Writer/director Tom Ford’s “Nocturnal Animals” (based on the novel “Tony & Susan” by Austin Wright) comes out of the gate running with his second feature film. The first film, “A Single Man,” was a dark examination of social mores, life styles and life and death choices. “Nocturnal Animals” revisits these themes in the context of a hyper-produced story within a story.

Amy Adams plays Susan Morrow, an upper-crust socialite and successful art gallery owner. Jake Gyllenhaal plays Edward Sheffield, Susan’s former lover, who, on the advice of her mother, Susan dropped in favor of her dashing socialite husband Hutton Morrow (Armie Hammer). As her relationship with Hutton turns increasingly sour, she receives an unsolicited manuscript from Sheffield, whom she has repeatedly turned away as an incompetent writer, even though she has contacts in the art and literary community who could help him.

The manuscript describes a meek and loving husband and father (also played by Gyllenhaal) whose wife and daughter are viciously raped and killed by three psychotic desert drifters.
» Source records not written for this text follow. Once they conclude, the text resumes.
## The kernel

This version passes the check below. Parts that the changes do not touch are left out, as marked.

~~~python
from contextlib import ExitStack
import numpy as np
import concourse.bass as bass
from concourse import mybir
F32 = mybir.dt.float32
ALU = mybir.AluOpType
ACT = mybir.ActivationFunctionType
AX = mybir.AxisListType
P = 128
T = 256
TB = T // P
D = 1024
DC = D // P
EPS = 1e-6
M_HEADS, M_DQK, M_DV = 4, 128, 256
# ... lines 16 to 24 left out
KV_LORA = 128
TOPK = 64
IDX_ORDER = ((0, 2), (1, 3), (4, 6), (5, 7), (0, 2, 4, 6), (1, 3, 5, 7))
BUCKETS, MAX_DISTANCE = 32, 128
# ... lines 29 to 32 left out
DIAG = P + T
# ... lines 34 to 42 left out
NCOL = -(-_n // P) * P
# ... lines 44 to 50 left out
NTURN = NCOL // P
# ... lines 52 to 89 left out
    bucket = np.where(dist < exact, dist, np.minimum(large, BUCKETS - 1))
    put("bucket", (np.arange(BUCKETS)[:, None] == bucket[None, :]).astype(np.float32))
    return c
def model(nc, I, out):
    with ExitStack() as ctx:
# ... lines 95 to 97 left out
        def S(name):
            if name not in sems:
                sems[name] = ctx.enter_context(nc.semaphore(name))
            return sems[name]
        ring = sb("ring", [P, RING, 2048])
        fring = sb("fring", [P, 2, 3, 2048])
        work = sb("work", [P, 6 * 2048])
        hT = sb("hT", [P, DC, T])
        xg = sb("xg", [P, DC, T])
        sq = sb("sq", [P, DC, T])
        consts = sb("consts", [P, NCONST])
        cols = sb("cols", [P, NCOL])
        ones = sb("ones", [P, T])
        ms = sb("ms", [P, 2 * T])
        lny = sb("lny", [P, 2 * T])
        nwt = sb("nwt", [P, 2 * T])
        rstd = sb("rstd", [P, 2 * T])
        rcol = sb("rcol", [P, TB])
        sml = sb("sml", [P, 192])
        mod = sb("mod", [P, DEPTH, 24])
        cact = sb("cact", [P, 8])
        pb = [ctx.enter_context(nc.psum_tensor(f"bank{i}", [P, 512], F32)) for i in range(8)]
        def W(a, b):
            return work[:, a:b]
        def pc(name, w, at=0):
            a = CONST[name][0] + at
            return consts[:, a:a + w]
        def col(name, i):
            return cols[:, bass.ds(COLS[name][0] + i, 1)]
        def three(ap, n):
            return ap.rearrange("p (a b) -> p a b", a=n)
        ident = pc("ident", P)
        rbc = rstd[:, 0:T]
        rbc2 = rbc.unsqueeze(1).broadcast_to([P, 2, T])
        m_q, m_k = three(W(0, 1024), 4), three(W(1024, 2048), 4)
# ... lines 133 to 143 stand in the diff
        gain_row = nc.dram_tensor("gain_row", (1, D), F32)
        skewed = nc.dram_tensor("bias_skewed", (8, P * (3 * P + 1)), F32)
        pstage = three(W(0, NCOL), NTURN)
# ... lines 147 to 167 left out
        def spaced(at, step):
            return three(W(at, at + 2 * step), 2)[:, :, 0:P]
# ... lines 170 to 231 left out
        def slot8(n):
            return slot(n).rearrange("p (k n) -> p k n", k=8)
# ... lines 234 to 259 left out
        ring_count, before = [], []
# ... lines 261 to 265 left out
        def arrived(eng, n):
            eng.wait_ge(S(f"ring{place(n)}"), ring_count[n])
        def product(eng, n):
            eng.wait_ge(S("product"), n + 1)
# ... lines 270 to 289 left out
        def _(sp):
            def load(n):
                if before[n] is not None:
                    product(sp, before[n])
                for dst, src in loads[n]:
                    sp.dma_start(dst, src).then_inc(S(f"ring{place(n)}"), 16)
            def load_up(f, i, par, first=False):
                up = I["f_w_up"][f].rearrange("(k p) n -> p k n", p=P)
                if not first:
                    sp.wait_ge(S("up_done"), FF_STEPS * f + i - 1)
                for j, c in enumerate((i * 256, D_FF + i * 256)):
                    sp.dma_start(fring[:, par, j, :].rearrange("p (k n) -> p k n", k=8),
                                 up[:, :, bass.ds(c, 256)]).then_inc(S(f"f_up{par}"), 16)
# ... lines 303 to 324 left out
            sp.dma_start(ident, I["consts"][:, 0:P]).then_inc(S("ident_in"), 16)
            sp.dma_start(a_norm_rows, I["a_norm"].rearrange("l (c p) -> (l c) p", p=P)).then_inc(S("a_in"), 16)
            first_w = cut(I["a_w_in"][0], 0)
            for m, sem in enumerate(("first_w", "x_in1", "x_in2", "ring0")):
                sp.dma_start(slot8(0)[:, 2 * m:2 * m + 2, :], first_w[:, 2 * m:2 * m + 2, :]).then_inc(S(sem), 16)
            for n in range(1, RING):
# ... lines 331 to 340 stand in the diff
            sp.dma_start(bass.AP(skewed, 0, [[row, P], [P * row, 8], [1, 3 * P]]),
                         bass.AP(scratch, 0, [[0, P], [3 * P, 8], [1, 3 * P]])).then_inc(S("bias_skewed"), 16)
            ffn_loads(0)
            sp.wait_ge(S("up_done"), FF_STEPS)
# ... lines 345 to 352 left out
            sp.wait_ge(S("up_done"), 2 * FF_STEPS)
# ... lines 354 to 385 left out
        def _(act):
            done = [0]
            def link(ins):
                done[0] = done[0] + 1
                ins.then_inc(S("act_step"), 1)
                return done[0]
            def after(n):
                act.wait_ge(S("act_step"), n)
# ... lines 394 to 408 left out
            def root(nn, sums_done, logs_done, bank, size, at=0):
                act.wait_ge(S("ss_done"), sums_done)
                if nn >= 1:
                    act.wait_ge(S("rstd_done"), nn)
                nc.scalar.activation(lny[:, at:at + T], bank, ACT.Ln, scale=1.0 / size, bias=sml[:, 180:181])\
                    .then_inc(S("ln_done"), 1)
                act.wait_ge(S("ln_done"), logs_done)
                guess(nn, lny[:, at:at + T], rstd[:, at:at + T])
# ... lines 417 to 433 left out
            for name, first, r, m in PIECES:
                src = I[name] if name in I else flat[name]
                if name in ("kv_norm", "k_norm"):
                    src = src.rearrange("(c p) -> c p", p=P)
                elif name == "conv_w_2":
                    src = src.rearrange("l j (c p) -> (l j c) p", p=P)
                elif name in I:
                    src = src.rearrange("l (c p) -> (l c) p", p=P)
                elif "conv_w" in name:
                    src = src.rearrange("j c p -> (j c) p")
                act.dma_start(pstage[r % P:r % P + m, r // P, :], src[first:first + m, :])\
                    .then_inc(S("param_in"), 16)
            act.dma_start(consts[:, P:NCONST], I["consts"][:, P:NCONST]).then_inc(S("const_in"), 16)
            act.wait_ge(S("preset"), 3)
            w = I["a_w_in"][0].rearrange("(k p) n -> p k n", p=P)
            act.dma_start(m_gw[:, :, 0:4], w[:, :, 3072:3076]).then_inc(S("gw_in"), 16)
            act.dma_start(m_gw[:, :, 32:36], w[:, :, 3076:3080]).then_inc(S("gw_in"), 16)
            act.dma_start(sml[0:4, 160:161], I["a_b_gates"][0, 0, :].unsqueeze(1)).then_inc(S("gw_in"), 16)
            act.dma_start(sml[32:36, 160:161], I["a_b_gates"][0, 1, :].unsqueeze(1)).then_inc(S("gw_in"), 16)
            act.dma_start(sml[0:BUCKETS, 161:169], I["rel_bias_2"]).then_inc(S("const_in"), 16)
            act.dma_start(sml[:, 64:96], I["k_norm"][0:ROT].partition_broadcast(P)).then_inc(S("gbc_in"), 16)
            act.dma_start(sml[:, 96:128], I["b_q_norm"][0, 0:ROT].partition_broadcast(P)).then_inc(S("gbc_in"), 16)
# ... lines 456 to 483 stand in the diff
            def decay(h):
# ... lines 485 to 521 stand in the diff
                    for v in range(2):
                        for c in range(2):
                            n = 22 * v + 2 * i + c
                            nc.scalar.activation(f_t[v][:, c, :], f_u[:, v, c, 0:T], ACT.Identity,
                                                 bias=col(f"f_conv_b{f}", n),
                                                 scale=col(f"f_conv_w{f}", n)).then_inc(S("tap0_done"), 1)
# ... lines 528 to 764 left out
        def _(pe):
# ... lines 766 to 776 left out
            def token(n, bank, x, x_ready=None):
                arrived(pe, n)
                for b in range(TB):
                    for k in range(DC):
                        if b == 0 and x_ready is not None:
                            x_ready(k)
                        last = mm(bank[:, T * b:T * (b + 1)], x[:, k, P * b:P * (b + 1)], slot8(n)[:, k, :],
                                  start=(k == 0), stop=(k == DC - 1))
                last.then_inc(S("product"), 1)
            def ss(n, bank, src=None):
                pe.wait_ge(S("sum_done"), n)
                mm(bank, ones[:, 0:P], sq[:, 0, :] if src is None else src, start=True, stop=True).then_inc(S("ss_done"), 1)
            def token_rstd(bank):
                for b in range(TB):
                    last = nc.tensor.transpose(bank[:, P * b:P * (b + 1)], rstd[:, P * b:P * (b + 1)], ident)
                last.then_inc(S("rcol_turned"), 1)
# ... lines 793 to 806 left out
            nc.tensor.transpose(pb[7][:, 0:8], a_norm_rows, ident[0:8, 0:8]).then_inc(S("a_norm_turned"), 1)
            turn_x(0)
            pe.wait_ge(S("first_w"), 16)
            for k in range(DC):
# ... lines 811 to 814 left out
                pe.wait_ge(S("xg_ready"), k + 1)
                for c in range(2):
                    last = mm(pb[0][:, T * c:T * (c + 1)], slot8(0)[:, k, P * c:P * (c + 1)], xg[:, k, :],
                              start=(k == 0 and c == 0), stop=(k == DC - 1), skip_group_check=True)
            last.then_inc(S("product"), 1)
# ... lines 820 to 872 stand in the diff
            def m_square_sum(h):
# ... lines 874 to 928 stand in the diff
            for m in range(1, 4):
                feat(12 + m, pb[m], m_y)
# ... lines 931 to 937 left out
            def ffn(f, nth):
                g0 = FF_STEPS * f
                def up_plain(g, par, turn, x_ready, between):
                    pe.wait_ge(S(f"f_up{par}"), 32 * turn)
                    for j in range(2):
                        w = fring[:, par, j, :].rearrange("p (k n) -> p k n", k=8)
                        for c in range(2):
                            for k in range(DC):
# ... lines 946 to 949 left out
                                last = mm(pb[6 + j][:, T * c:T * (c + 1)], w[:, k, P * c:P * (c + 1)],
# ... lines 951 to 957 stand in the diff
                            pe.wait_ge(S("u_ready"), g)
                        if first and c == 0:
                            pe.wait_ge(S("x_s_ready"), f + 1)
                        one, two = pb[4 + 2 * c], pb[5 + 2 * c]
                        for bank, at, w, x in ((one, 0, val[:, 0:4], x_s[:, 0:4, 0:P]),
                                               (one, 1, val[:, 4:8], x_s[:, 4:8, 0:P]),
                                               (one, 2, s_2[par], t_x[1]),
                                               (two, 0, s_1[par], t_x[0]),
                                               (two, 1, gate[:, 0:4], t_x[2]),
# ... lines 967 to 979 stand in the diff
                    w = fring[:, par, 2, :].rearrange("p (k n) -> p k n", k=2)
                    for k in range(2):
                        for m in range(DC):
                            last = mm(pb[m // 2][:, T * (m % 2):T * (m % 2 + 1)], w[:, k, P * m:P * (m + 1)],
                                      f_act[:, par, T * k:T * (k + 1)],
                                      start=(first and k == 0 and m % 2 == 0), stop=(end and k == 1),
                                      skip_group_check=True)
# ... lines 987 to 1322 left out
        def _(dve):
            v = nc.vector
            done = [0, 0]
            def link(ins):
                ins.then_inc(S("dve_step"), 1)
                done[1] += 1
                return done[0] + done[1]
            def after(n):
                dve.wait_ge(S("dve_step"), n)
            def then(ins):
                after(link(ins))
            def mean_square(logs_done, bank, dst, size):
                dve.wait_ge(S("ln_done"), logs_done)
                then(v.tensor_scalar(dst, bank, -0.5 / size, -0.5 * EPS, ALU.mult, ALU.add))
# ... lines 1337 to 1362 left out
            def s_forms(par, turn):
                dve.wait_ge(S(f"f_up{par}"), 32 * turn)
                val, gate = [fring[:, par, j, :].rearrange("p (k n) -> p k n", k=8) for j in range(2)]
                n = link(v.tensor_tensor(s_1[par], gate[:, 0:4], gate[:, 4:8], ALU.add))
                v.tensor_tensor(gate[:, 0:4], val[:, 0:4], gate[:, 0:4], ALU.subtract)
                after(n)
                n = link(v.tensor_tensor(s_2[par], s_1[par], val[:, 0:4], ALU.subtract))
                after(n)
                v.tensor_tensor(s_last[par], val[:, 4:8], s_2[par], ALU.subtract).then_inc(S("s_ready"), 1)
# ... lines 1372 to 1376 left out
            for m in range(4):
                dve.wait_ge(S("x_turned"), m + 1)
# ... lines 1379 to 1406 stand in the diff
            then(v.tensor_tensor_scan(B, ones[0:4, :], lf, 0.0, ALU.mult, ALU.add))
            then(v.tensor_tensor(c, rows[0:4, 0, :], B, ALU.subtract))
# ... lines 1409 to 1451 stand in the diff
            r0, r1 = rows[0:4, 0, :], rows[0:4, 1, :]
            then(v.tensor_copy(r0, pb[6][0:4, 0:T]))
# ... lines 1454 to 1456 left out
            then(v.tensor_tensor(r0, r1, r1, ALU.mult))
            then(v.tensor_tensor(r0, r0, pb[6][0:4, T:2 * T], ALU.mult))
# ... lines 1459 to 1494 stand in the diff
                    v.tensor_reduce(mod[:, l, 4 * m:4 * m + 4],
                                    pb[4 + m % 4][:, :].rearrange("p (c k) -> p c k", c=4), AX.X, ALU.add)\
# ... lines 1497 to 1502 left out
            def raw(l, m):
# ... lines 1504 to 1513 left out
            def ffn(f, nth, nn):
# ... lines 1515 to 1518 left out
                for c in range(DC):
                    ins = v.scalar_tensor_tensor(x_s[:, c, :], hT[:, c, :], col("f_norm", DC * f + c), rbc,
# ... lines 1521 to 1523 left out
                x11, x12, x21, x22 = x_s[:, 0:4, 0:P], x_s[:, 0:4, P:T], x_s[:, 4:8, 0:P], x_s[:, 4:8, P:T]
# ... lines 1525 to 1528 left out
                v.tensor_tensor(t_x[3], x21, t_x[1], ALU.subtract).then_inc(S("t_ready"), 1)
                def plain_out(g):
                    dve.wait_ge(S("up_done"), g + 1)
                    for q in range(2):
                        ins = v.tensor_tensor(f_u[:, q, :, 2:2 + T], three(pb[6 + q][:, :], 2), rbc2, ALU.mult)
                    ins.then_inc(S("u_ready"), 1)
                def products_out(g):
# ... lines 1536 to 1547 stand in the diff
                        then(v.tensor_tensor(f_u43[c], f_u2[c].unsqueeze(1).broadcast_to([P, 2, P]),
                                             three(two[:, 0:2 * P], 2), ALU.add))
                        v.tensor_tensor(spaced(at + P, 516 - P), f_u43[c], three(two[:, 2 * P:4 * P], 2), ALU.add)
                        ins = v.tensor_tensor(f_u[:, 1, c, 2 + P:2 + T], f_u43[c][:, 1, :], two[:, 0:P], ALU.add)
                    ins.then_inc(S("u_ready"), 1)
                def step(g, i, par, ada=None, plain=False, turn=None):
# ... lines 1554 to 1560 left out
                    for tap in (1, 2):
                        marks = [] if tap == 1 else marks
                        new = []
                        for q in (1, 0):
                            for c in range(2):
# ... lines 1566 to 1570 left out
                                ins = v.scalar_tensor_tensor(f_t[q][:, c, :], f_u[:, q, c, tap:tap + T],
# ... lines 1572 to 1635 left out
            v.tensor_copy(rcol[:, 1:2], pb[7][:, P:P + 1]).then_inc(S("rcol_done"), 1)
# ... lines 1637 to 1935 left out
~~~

The story implies, and Susan begins to believe, that the manuscript is a veiled threat in revenge for her dumping her former lover. As the film progresses, she comes to understand that fate works in strange ways and that the novel may be a more realistic look at her present life than she knew.

As Susan retires and begins reading the story, the murder of Sheffield’s family is shown in grizzly detail, so much so that one suspects the exploitation of violent sexual misogynism. There is a gut reaction to immediately brand the film as hack sensationalism until it becomes clear that the crude brute force of the manuscript is actually the writer’s inner emotions coming to the fore. It is not intended to be the core story of the movie, which is Susan sorting out her own feelings and making decisions about right and wrong.

Michael Shannon enters Sheffield’s story as cowboy cop Bobby Andes. His part is hamstrung by the blunt, amateurish nature of Sheffield’s story. After all, he is the personification of Sheffield’s inner desire for revenge at any price and not part of the more polished main story. The death of the daughter parallels Susan’s decision to terminate her pregnancy with Sheffield, even though he never knew of the pregnancy or the abortion.

So there is good story within a story told through skillful but not tortuous flashbacks and accompanied by guilt feelings that may, or may not, have been subliminally or psychically communicated. Susan is influenced by her morally adrift mother but in the end finds her own way, although the film ends before we know if she has done the right thing or not.

Powerful cinematography alternates between the real but superficial world of Susan’s art gallery (exhibiting grotesquely obese nude female models) to the barren desert that is setting of Sheffield’s novel and the blank pallet of his devastated emotional state. The suggestion of misogynistic exploitation remains. Could this have been as good a film without the explicit violence and the three stereotyped slobbering, gibbering villains?

The film won the Grand Jury Prize at the 73rd Venice International Film Festival.